Tuesday, November 23rd, 2004

Quiet is the New Loud

514 words

Yesterday afternoon, after a delightful two and a half hours of jovial conference call banter with my fellow G-Force / QXL / G-Unit / G-Police transferees, Debbie picked me up from work, and we drove to Birmingham to see Joanna Newsom play her harp and sing oddly at the Glee Club.

Coming in along the littlish roads from Warwick meant we drove through all sorts of old Birmingham haunts. Debbie was particularly pleased to see that Yardleys School appears to be in the process of demolition. We cast a nostalgic eye over many of Stratford Road’s balti houses.

We had a quick dinner in Las Iguanas: packed with theatregoers when we arrived, but so empty that we were moved from our weeny table to a nice comfy booth before our meals arrived.

Outside the Glee Club, we joined a queue. Since it was a prebooked and sold out affair, I checked with a man at the end of the queue.

Me:
Is this queue for the Glee Club?
Brummie:
Yes, but I’ve never seen is as busy as this
Me:
And do we still have to queue if we’ve booked?
Brummie:
Ooh, I don’t think there’s an event on. It’s just CeRoc tonight

As it transpired, the CeRoc dancers could skip the queue and go straight into the main Glee Club room, tables and chairs cleared to the side. Us sophisticated music afficionados were in the Studio.

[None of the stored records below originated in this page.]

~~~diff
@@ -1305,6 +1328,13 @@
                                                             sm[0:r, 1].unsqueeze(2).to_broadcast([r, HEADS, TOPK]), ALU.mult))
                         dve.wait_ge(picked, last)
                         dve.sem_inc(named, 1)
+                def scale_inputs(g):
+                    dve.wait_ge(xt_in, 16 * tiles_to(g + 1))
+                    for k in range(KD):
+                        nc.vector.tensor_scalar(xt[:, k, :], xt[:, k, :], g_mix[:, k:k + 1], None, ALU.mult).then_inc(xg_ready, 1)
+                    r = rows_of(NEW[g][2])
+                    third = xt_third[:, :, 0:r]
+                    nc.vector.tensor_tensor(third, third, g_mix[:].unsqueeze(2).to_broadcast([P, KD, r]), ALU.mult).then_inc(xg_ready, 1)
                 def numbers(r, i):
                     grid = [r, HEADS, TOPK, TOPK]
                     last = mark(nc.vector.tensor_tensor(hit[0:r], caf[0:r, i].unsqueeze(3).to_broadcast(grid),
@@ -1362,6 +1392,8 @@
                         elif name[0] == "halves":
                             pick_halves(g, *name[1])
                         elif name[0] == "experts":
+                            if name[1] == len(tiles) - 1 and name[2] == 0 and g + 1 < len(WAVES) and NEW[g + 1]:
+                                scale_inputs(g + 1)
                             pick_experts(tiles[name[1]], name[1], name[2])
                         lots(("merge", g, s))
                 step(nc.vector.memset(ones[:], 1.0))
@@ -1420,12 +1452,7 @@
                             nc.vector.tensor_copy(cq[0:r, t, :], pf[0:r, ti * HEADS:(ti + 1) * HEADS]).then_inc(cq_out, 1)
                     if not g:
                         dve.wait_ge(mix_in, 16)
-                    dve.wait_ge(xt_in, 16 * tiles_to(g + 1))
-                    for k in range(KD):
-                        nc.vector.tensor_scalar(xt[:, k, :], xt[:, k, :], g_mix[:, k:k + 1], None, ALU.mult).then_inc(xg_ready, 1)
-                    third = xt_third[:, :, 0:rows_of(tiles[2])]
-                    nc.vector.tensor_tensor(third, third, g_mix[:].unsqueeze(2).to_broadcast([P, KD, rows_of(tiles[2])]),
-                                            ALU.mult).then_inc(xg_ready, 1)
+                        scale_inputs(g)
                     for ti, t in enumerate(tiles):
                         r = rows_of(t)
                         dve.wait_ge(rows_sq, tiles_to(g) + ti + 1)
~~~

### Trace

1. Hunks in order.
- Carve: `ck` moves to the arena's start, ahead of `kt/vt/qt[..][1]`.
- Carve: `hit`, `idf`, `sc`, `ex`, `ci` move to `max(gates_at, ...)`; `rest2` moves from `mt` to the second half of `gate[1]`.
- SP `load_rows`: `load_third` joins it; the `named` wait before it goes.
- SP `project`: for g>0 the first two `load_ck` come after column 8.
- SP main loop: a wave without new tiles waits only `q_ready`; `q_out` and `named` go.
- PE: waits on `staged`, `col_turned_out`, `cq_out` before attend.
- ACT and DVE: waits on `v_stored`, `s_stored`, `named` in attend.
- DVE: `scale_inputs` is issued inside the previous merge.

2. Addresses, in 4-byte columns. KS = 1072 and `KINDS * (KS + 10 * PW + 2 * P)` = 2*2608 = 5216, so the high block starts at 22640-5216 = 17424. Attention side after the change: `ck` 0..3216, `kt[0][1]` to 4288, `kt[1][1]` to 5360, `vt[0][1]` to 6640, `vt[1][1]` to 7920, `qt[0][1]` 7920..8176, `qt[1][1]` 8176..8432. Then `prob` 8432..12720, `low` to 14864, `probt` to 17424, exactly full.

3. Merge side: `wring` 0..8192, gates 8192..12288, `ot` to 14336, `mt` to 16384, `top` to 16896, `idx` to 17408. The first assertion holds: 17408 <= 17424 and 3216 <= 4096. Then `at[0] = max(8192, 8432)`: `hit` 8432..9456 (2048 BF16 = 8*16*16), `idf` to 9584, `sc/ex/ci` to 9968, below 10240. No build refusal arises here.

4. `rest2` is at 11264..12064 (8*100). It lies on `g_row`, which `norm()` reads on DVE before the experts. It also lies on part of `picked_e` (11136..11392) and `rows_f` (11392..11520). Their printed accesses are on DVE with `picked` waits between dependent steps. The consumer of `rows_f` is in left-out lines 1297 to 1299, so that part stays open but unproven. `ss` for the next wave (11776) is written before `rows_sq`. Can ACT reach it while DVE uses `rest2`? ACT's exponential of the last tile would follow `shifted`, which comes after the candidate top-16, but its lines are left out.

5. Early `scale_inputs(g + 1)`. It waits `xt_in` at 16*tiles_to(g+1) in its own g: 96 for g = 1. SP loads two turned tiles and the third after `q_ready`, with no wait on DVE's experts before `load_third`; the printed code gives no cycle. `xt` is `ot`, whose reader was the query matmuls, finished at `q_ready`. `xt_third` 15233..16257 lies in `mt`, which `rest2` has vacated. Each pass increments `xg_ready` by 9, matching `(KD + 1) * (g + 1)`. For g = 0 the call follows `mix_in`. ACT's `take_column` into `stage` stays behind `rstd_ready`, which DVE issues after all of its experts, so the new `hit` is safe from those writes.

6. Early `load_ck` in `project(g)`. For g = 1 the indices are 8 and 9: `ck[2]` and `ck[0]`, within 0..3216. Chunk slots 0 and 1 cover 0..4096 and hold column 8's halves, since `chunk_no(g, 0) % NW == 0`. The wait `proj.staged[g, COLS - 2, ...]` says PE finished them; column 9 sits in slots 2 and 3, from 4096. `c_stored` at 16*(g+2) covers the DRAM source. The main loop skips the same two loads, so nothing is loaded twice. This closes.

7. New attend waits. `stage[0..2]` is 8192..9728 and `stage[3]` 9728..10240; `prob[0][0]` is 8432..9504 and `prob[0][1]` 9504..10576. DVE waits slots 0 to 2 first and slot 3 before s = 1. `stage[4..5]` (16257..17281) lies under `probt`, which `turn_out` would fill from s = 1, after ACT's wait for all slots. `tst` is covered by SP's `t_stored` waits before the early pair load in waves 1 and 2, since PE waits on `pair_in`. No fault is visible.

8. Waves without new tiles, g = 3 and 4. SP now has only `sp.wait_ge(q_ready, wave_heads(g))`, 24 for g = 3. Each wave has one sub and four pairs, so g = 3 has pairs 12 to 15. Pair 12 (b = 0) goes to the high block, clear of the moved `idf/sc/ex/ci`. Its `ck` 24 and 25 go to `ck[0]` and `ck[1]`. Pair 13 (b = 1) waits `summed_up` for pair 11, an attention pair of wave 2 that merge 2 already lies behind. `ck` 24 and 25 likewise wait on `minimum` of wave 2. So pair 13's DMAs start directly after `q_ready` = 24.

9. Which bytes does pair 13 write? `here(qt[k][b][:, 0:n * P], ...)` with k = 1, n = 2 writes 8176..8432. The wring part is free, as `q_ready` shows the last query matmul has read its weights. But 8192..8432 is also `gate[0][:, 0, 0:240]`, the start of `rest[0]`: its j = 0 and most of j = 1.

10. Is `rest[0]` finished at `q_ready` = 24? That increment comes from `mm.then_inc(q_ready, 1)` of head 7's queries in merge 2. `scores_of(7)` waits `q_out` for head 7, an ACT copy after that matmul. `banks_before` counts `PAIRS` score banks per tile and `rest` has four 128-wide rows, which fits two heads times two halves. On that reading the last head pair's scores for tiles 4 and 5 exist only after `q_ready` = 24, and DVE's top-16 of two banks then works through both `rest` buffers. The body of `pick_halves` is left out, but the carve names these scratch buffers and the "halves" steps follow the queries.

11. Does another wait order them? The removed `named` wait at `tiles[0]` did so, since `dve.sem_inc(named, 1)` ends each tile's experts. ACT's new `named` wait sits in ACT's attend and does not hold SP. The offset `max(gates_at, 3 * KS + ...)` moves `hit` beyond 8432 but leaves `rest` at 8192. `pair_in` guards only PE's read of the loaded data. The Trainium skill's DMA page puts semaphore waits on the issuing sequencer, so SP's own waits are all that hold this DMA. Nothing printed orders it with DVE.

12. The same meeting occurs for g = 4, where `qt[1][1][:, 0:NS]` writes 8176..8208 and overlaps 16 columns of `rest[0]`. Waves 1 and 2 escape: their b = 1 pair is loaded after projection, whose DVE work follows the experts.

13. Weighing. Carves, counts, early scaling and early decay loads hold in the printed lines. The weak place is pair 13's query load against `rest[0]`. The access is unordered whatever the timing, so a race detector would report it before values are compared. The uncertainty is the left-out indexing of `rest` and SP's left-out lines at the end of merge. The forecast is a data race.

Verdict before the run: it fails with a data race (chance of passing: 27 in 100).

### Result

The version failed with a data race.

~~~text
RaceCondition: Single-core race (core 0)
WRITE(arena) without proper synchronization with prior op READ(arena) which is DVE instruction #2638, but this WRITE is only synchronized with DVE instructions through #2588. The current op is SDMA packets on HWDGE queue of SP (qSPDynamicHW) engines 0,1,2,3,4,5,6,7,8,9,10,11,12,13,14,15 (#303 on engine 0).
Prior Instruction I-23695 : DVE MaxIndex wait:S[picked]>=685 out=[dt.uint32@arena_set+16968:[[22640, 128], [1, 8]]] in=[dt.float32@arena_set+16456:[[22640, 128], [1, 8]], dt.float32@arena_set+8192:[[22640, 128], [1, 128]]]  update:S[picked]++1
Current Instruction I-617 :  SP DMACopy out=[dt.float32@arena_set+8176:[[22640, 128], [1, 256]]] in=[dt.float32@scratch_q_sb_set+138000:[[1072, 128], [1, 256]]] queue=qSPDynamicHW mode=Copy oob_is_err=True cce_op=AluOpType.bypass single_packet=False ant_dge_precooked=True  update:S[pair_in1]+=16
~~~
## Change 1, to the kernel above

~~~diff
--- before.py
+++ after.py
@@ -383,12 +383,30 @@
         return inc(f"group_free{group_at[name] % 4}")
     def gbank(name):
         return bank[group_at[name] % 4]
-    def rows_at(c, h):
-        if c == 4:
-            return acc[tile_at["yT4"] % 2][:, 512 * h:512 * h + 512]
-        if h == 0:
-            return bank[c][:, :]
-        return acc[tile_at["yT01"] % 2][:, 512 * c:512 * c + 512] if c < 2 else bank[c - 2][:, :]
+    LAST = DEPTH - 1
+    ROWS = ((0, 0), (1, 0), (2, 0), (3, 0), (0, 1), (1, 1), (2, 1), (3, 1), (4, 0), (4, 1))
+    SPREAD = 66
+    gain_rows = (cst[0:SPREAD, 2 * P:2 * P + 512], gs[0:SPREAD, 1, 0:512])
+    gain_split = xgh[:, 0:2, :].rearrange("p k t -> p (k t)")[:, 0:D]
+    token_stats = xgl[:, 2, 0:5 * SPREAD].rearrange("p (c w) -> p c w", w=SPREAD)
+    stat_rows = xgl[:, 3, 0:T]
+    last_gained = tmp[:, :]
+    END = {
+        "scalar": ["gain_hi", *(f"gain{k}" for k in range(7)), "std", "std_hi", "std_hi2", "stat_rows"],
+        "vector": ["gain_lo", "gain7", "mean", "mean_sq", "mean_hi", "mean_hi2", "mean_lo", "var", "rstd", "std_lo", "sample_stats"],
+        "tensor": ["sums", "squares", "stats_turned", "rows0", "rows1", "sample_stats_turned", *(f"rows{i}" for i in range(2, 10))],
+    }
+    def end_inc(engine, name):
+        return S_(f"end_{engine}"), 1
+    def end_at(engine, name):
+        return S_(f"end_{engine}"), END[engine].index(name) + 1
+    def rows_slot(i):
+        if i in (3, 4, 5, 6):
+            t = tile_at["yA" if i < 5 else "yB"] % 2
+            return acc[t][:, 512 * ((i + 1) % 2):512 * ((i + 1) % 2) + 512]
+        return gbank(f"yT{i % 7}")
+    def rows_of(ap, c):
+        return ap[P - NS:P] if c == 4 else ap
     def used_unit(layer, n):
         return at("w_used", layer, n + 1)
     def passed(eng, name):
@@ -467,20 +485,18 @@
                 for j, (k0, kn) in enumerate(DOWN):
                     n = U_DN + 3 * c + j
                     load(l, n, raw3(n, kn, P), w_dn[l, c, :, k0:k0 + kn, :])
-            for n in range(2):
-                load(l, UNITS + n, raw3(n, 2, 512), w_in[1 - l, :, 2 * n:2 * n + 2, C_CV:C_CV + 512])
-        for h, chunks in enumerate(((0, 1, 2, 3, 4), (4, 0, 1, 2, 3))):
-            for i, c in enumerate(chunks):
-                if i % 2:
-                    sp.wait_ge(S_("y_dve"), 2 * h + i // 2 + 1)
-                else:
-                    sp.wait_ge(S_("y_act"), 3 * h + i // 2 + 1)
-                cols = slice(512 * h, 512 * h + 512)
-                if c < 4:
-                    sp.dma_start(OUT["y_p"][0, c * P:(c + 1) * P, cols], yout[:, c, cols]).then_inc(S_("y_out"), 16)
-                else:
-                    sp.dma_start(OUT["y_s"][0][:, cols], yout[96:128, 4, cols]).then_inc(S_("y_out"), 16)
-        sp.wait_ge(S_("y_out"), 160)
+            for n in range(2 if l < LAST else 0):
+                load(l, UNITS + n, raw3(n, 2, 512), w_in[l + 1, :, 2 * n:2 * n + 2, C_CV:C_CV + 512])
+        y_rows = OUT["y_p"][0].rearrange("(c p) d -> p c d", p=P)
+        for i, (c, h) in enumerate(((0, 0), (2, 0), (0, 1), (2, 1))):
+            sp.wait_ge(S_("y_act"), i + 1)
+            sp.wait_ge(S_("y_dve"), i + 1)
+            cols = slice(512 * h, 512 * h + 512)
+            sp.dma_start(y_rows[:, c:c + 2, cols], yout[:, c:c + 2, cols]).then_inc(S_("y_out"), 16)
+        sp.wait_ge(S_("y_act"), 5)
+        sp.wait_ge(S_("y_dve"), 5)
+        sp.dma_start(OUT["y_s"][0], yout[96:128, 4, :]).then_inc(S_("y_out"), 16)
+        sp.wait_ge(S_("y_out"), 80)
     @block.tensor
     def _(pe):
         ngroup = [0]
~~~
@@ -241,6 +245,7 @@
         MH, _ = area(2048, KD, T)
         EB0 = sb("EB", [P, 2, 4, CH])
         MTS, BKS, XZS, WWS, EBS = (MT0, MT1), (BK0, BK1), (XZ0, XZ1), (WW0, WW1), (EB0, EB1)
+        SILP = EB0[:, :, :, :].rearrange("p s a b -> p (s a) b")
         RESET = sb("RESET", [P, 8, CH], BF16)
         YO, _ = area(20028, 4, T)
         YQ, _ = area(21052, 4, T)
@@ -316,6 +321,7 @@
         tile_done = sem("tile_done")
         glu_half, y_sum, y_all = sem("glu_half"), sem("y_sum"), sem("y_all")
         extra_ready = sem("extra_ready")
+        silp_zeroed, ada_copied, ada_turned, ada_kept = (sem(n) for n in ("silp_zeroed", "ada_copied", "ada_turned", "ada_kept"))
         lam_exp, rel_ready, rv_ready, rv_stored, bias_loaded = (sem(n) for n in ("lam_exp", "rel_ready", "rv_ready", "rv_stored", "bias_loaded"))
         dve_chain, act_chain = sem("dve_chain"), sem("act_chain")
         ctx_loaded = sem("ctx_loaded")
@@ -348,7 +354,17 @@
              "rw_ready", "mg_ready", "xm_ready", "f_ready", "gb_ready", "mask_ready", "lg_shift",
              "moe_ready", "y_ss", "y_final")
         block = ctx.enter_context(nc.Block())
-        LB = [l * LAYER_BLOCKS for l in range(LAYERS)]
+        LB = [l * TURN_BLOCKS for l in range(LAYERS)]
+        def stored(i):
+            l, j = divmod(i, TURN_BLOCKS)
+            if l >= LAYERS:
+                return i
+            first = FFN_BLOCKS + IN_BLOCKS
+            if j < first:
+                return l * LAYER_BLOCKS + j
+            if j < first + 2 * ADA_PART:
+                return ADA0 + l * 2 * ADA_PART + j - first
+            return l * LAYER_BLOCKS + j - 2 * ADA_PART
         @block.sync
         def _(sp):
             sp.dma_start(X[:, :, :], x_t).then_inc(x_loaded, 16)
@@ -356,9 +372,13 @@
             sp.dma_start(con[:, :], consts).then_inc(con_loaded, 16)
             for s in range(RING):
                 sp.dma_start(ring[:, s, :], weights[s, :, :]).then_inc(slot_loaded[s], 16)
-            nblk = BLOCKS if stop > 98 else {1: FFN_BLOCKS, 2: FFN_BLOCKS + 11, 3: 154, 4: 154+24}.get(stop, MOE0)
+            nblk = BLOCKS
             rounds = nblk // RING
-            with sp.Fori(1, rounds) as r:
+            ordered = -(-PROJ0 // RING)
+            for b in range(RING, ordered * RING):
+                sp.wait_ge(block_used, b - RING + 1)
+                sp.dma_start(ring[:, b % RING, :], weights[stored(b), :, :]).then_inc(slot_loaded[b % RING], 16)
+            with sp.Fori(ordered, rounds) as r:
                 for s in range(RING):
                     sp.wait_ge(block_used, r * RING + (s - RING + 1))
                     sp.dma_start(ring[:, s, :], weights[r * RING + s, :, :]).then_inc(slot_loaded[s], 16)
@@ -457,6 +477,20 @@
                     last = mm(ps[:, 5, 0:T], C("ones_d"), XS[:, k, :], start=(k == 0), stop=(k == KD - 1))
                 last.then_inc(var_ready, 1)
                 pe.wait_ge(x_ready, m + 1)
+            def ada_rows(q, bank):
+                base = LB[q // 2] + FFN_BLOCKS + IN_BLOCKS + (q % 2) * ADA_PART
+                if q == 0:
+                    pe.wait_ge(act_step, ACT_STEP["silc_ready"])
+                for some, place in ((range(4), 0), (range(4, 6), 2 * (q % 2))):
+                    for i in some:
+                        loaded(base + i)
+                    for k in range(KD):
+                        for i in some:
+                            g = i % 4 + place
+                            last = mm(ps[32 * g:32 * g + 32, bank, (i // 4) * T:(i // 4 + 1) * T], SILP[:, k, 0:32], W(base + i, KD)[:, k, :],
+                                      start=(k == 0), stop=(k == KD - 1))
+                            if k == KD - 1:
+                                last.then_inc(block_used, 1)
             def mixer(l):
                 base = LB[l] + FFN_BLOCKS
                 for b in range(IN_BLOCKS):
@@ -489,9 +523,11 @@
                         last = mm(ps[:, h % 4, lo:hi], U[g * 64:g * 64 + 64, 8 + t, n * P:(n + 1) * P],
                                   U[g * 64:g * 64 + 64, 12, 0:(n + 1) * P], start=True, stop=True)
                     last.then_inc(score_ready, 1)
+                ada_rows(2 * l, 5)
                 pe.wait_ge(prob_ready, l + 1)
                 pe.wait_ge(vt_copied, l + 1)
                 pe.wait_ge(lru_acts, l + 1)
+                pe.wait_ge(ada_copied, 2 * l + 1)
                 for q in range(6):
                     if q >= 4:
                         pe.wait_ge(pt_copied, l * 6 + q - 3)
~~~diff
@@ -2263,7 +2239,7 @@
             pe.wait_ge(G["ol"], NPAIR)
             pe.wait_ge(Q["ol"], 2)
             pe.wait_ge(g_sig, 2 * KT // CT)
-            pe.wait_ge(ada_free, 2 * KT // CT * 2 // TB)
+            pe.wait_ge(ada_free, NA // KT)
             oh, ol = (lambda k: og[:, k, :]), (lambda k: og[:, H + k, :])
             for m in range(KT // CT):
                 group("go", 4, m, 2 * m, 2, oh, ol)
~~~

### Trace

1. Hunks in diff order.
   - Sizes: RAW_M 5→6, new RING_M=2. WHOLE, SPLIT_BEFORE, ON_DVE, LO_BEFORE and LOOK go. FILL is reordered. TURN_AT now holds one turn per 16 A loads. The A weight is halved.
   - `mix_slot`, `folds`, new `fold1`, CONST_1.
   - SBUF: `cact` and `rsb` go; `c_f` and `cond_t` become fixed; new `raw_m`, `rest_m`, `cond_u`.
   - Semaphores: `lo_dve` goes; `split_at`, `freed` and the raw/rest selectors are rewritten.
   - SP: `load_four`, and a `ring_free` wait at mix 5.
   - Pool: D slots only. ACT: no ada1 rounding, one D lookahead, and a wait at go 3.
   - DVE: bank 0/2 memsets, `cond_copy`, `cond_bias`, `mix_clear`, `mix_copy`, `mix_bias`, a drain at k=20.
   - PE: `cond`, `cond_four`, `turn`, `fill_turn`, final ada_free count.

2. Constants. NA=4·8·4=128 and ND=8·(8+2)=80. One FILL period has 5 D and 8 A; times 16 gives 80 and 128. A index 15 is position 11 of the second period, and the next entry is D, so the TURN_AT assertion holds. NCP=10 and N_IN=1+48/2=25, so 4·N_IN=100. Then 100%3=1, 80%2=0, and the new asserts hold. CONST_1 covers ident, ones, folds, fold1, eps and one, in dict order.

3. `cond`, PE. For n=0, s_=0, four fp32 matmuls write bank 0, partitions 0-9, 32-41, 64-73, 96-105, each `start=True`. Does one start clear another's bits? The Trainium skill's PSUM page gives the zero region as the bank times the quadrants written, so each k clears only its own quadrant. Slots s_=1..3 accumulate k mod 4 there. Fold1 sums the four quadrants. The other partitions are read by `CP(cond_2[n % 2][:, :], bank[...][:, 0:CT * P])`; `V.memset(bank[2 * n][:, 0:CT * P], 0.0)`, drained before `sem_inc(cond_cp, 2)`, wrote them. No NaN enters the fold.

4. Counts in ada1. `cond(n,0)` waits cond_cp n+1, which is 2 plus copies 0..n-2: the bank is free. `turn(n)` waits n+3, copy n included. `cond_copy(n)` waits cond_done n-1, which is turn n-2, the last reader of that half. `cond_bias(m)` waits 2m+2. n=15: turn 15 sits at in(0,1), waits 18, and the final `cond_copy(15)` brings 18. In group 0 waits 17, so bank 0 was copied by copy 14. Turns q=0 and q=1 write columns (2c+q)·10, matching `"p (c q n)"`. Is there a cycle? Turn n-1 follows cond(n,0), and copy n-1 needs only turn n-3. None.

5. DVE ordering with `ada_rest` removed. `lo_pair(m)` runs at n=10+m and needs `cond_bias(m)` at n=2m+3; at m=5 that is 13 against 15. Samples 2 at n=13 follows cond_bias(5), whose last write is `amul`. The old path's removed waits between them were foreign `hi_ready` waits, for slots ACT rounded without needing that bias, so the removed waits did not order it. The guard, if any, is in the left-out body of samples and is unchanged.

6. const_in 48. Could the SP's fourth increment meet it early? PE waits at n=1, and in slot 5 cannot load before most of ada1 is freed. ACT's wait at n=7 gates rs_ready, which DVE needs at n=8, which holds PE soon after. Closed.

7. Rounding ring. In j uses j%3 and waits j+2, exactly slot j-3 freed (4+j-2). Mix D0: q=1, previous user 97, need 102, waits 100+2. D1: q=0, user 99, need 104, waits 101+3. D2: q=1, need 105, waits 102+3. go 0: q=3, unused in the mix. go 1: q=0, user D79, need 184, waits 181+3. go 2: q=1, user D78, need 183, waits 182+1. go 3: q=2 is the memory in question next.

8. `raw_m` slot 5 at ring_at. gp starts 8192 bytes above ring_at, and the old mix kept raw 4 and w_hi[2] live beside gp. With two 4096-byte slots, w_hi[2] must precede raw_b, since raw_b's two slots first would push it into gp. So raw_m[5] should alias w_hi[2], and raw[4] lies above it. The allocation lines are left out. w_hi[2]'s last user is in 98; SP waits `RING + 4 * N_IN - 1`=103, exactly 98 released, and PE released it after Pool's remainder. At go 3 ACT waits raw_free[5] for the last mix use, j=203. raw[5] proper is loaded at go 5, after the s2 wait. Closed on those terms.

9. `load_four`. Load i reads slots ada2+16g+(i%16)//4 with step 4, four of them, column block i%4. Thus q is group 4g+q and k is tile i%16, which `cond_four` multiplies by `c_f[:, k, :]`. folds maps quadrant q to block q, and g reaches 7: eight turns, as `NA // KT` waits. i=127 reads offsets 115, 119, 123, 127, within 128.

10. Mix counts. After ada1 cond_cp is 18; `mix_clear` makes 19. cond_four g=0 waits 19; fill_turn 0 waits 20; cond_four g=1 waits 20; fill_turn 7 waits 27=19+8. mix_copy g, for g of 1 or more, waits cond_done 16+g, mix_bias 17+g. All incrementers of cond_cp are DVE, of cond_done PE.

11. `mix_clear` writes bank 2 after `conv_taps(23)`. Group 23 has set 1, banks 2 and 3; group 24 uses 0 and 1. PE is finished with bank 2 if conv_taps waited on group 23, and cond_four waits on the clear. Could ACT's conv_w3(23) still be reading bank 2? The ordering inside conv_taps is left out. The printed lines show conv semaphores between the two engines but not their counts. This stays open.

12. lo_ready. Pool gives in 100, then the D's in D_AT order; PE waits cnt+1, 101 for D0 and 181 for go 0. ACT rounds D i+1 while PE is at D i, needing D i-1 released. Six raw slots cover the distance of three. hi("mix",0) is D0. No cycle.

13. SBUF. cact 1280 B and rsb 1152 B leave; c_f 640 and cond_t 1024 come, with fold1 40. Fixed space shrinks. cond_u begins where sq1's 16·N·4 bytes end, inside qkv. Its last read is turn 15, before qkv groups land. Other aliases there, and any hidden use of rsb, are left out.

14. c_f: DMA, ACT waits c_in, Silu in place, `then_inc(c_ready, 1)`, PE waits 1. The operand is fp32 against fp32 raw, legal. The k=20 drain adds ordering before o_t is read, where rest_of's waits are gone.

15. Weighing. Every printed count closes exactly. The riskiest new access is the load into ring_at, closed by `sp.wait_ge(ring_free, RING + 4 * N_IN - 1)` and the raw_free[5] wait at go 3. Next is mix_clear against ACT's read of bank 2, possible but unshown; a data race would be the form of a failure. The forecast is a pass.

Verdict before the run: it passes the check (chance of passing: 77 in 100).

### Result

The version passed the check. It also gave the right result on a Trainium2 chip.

Absentee provided support. I’m going to call them lo-fi alt-rock alt-country, because I like to use buzzwords. They sit down and play quiet songs. Their drummer seldom beats a drum particularly hard, preferring to tap gently. As well as your basic guitar, drums and bass, they have a particularly hairy pedal-steel guitarist, and a girl with big glasses who plays xylophone, tambourine, and some keyboard instrument that sounds like a reed organ and is also controlled by mouthpiece…

I enjoyed Absentee. I didn’t feel their particular ouvre was likely to provoke the crowd into violence, so I thought the plastic glasses used by the bar were probably unnecessary.

Joanna Newsom was terrific. Our angle meant we saw her face only through the strings of her harp. I’d be interested to know what an experienced harpist would make of the arrangements, but they seem pretty damn ornate to me. It’s such a direct instrument: you pluck a string, a noise comes out (we’ll gloss over the pedals for now).

The only fly in the ointment was audience members taking flash photographs. What with quiet being the new loud and everything, the whirrs of their zoom lenses and the clicks of their shutters were clearly audible, and of course the flashes were distracting. If you’re reading, you are SELFISH, SELFISH BASTARDS, and the least you could do to recompense me is to send me some of the photographs, so I have the consolation of a souvenir.

One photographer (he may have been a pro: this does not excuse him) wandered around the room (the audience was seated) in an exaggerated “I’m being unobtrusive” tiptoe. Note to him: THERE’S NO POINT CREEPING AROUND WHEN YOUR SHUTTER IS LOUDER THAN THE HARP.

Bah. Despite this, a good night out.